Superior Molecular Representations from Intermediate Encoder Layers
Luis Pinto
TL;DR
This work questions the default reliance on final-layer embeddings from pretrained molecular encoders and demonstrates, across five architectures and 22 ADMET tasks, that intermediate layers often provide more transferable features. It introduces two label-free probes to map information flow and evaluates frozen embeddings with a lightweight surrogate model, complemented by finetuning experiments with layer-restricted encoders. The results show intermediate representations yield average improvements of 5.4% for frozen embeddings and 8.5% when finetuned to intermediate depths, with several tasks achieving new state-of-the-art performance. The findings advocate for a two-stage, depth-wise exploration of molecular encoders to improve predictive accuracy and computational efficiency in cheminformatics applications.
Abstract
Pretrained molecular encoders have become indispensable in computational chemistry for tasks such as property prediction and molecular generation. However, the standard practice of relying solely on final-layer embeddings for downstream tasks may discard valuable information. In this work, we first analyze the information flow in five diverse molecular encoders and find that intermediate layers retain more general-purpose features, whereas the final-layer specializes and compresses information. We then perform an empirical layer-wise evaluation across 22 property prediction tasks.
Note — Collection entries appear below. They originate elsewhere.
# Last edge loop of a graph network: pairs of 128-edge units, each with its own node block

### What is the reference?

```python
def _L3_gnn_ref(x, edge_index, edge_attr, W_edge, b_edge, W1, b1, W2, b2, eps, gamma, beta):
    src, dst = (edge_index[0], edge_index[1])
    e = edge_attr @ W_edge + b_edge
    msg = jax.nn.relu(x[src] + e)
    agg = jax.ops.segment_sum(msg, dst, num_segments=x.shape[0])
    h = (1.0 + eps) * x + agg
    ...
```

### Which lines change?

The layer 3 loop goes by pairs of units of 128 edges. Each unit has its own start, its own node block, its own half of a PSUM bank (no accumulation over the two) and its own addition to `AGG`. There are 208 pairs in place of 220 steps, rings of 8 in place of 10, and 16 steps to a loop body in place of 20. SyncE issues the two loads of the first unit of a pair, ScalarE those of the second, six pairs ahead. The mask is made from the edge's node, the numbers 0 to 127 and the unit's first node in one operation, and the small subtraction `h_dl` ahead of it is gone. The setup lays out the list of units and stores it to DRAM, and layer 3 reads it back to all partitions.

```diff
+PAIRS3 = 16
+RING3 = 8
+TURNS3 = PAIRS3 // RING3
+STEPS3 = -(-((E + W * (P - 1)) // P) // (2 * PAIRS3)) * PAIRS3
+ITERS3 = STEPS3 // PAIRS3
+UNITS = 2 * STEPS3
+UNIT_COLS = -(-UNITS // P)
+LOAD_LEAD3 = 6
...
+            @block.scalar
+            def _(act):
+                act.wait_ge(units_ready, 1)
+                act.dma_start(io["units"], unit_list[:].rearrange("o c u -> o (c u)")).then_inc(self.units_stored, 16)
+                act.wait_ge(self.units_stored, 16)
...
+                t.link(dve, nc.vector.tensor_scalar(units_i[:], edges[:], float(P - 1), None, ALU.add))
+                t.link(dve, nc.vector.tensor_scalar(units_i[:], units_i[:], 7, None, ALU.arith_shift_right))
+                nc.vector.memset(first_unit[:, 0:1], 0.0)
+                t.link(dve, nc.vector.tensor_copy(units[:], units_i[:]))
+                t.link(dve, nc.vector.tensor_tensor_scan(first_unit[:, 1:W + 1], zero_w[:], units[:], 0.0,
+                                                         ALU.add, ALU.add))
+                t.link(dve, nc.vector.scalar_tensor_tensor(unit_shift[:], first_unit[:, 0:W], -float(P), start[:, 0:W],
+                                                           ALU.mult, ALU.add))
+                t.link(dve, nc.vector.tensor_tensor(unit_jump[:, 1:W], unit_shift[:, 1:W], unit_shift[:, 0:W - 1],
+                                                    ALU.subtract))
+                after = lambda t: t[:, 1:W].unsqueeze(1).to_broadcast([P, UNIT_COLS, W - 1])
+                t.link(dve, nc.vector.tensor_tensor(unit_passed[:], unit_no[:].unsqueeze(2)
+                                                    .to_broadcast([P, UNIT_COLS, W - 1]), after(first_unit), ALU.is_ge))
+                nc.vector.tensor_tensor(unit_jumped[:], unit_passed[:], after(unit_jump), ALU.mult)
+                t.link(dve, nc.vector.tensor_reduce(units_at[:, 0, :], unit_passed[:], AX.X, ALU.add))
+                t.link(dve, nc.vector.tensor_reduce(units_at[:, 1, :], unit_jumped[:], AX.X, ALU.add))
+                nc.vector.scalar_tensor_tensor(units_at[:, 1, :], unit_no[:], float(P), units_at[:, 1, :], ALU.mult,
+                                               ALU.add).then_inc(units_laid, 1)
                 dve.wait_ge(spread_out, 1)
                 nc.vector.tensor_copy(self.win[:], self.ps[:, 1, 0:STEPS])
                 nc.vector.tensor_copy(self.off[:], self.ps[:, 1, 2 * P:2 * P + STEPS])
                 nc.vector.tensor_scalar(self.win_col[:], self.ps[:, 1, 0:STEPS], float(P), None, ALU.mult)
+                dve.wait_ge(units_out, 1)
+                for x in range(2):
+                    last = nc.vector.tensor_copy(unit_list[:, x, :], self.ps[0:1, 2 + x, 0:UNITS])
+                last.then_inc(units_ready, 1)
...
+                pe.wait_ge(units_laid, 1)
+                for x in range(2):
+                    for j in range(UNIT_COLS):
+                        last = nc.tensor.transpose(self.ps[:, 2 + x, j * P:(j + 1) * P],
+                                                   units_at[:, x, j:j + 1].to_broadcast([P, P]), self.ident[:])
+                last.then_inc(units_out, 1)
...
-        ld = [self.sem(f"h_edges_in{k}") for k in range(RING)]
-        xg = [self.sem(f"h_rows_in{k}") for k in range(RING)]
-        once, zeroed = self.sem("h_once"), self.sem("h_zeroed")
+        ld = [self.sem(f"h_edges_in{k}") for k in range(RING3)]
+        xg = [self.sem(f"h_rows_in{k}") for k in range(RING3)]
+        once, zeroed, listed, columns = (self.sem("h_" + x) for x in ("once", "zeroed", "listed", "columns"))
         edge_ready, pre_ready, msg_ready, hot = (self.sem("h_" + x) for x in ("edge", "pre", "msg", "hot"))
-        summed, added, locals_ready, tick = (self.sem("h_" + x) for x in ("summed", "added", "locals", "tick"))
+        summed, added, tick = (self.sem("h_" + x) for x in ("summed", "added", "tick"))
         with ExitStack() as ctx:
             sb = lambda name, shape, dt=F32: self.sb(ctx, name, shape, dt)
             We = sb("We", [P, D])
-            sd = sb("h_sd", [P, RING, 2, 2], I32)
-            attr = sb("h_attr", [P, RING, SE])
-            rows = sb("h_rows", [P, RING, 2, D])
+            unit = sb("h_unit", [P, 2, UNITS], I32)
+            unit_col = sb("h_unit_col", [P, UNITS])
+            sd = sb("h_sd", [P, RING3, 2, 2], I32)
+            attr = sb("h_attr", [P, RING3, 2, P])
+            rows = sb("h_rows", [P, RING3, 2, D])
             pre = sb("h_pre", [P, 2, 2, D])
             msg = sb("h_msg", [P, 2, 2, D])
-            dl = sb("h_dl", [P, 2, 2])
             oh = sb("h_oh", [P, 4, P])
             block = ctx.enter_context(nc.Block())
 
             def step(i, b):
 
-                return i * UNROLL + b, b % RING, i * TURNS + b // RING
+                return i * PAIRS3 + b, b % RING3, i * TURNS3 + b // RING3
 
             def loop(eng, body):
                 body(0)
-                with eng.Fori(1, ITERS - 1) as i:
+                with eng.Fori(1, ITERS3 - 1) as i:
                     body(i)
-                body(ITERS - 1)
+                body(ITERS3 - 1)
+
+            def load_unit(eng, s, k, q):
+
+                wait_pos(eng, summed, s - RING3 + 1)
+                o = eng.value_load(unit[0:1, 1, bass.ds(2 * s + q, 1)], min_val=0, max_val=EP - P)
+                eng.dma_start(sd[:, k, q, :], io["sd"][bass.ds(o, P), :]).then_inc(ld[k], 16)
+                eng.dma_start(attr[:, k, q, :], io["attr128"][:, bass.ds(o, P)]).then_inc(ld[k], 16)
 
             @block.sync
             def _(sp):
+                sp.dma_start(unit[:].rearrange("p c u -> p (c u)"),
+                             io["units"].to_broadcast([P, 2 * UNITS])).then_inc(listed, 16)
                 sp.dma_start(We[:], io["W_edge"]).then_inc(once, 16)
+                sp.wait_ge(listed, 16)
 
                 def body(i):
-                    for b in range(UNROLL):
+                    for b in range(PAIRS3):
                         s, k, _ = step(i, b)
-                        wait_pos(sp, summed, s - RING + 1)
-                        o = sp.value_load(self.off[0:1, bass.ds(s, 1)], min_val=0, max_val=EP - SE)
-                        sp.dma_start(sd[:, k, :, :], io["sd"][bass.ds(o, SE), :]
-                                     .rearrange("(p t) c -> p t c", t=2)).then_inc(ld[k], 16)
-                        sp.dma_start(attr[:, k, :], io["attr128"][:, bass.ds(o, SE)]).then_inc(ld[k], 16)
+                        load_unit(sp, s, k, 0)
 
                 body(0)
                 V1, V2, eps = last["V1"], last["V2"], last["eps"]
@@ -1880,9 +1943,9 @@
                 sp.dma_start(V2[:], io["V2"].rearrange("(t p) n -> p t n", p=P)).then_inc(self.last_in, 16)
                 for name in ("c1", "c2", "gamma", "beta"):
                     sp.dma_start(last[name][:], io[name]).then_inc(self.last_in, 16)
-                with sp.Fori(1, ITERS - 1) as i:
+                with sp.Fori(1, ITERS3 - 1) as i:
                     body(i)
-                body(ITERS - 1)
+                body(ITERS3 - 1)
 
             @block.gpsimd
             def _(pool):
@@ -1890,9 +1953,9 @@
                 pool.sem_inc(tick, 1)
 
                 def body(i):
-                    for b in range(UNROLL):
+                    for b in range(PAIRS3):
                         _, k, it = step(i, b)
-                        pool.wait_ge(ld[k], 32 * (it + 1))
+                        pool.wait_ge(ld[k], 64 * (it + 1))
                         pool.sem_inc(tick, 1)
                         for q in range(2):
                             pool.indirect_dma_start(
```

We find that using frozen embeddings from optimal intermediate layers improves downstream performance by an average of 5.4%, up to 28.6%, compared to the final-layer. Furthermore, finetuning encoders truncated at intermediate depths achieves even greater average improvements of 8.5%, with increases as high as 40.8%, obtaining new state-of-the-art results on several benchmarks. These findings highlight the importance of exploring the full representational depth of molecular encoders to achieve substantial performance improvements and computational efficiency. The code will be made publicly available.